Mais les chercheurs tentent d’aller plus loin en imitant les insectes pour concevoir la structure de l’IA elle-même. La célèbre DARPA américaine, Defense Advanced Research Project Agency, a lancé le projet Réseau d’IA biomimétique à micro-échelle robuste (μCERVEAU). L’objectif : s’inspirer des insectes pour optimiser les performances de l’IA tout en réduisant sa consommation énergétique.
Le drone miniaturisé de l’US Army Black Hornet est directement inspiré des insectes. ©FLIR
POUR RÉSISTER AUX IMPACTS ET S’INTÉGRER À LA NATURE
La nature, dans son infinie richesse, offre également de multiples possibilités pour la conception de matériaux très résistants, capables de résister aux chocs violents ou aux agressions extérieures. Cela s’applique notamment aux revêtements spéciaux sur les coques des navires qui empêchent la colonisation des espèces marines. L’US Navy utilise déjà ces matériaux qui permettent aux bâtiments d’être plus résistants et qui limitent l’effet écrasant de l’eau sur le navire.
Au Québec, l’entreprise Mawashi utilise les sciences modernes comme l’ergonomie et le biomimétisme pour innover dans les technologies révolutionnaires des exosquelettes et, plus généralement, dans les systèmes de valorisation humaine, notamment pour les armées.
« Dans l’armée, nous avons développé un exosquelette 100 % biomimétique. Il faut savoir que le problème du surpoids sur le dos des soldats est la deuxième priorité de l’armée américaine. Cela entraîne effectivement des problèmes de mobilité, d’efficacité et de santé (blessures musculo-squelettiques, fatigue, etc.) » -Alain Bujold, PDG et directeur technique de Mawashi
« Nous avons observé la nature distribuant toujours les charges au bon endroit, Alan Bujold, PDG et directeur technique de Mawashi. Le soldat porte son arme devant et son équipement sur le dos. Le poids est inégalement réparti ; il y a un déséquilibre. Notre solution repose sur une bonne répartition de la charge grâce à des leviers mécaniques qui transfèrent le poids des épaules du combattant vers le sol. »
Toujours au Québec, l’Université de Sherbrooke a été mandatée par le ministère canadien de la Défense pour travailler sur le nouvel uniforme capable, telle la peau du caméléon, de réagir aux conditions extérieures et aux éléments du champ de bataille pour évoluer et devenir plus furtif, ou même se réparer automatiquement.

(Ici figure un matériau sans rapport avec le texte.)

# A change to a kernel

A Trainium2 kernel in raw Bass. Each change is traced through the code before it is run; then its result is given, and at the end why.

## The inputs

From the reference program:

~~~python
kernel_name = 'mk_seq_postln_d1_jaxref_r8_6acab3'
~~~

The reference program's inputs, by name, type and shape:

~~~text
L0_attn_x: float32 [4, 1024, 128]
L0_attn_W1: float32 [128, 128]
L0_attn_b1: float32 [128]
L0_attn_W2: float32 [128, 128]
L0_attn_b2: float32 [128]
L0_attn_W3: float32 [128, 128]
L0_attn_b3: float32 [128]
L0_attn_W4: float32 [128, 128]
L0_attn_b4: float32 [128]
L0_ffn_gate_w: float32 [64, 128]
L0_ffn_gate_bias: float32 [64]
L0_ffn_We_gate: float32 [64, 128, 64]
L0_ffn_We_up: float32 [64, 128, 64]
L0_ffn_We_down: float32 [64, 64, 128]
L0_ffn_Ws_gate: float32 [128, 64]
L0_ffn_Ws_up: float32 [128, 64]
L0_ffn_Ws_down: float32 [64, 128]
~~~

Les armées travaillent sur de nouveaux types de camouflage capables de réagir aux conditions extérieures.
©www.esercito.difesa.it
L’Université de Sherbrooke a également créé un projet de drone dont la conception s’inspire directement des écureuils et des oiseaux en vol. Le S-MAD utilise une manœuvre de tangage pour se redresser et ralentir avant de se débattre avec un mur vertical. Ce drone est destiné à réaliser des missions de surveillance, par exemple sur des sites sinistrés, ou à servir de relais de communication temporaire.
Les cas cités ici ne sont que quelques exemples d’applications concrètes du vivant dans l’ingénierie et les nouvelles technologies. La Défense est particulièrement attentive aux possibilités offertes par la nature, notamment pour l’amélioration des soldats mais aussi pour leur sécurité et leur santé. La recherche dans ces domaines est prometteuse et devrait dépasser le cadre militaire pour intéresser l’ensemble de la société civile.